KUALA LUMPUR: The ringgit hit a fresh intra-day low of 4.4250 against the greenback as foreign funds continued to exit emerging markets amid expectations that the US Federal Reserve (Fed) would likely raise interest rates by year-end.
The ringgit hit its lowest of 4.4250 against the US dollar at 4:30 pm yesterday, putting the currency closer to its 17-year ebb of 4.7125 recorded on Jan 9, 1998, just before Bank Negara pegged the ringgit to the US dollar at 3.8000 in September in the same year.
The benchmark FTSE Bursa Malaysia KL Composite Index (FBM KLCI) followed the ringgit’s decline, sliding 6.58 points to 1,608.43 at the end of trading yesterday.
“We may see some more selling today from the lack of fresh leads, with the index again retesting the 1,600 mark. Last Friday saw more foreign selling with a net outflow of RM202.7mil, pushing the week’s total net outflow to RM1.27bil,” said BIMB Securities in a market preview report yesterday.
Meanwhile, MIDF Research described the current capital market environment as a case of a sudden reversal.

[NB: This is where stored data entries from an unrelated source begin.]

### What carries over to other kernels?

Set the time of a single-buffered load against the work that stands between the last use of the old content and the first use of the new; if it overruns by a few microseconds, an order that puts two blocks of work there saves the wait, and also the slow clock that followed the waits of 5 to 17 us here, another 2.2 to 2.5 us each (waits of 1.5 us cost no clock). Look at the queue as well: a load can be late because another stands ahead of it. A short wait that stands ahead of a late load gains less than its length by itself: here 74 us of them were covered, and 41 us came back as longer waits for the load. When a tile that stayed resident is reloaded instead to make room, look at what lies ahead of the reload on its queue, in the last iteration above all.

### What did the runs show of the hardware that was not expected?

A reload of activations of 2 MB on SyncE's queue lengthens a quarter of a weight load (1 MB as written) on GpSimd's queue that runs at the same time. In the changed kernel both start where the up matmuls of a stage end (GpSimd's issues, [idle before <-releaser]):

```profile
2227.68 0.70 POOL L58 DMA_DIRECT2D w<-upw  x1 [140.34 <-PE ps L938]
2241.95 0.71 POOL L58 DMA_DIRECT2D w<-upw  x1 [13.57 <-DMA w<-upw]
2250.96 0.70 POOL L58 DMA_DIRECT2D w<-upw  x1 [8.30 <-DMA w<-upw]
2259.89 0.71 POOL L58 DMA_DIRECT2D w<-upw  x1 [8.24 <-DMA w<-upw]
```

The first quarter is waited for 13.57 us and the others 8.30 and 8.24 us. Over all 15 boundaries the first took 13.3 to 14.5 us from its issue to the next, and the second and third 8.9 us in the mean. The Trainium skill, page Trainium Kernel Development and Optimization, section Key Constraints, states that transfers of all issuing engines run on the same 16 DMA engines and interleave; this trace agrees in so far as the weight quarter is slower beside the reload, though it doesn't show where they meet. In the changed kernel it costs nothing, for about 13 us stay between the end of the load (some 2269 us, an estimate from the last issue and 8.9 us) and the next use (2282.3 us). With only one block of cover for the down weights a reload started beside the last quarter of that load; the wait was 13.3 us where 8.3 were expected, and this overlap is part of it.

“Foreign funds made a hasty exit from Asian equity last week, soon after chalking up a promising inflow the week before.
“Selling was aggressive across all markets. The hardest hit were the more developed North Asian markets of Taiwan and South Korea.
“The outflow last week was clearly driven by apprehensions over emerging markets as a whole. What we had hoped to be a promising sustainable turnaround in the week before turned out to be ephemeral,” it said.
The FBM KLCI gained some ground in the middle of this month, reaching 1,674.2 points on Sept 16.
MIDF Research added that last week’s attrition raised the cumulative net foreign outflow to RM17.7bil year-to-date, significantly surpassing the RM6.9bil outflow for the whole of 2014.
JF Apex Securities Research highlighted a Bloomberg report which said the dollar held gains from its best week since July, as investors looked for further signs that the US economy was strong enough for the Fed to raise interest rates by the end of this year.
“The greenback advanced against all of its 16 major counterparts last week after a report on Friday showed the world’s largest economy expanded more than previously forecast in the second quarter, and Fed chairman Janet Yellen said the central bank was on track to increase rates by December,” it said. According to a newswire report, Yellen emphasised that the Fed would likely entail an initial increase in the federal funds rate later this year, followed by a gradual pace of tightening thereafter.
The US government is expected to report rather “positive” figures for personal spending and prices soon. It is also to announce payrolls for this month on Oct 2.
Malaysia, meanwhile, will continue to be bogged down until such time by low commodity prices, such as the drop in crude oil prices as well as the slowdown of China’s economy coupled with internal political issues, which have created a confidence crisis of sorts among foreign investors, said analysts.
West Texas crude had lost 52 cents to US$45.18 at the time of writing yesterday.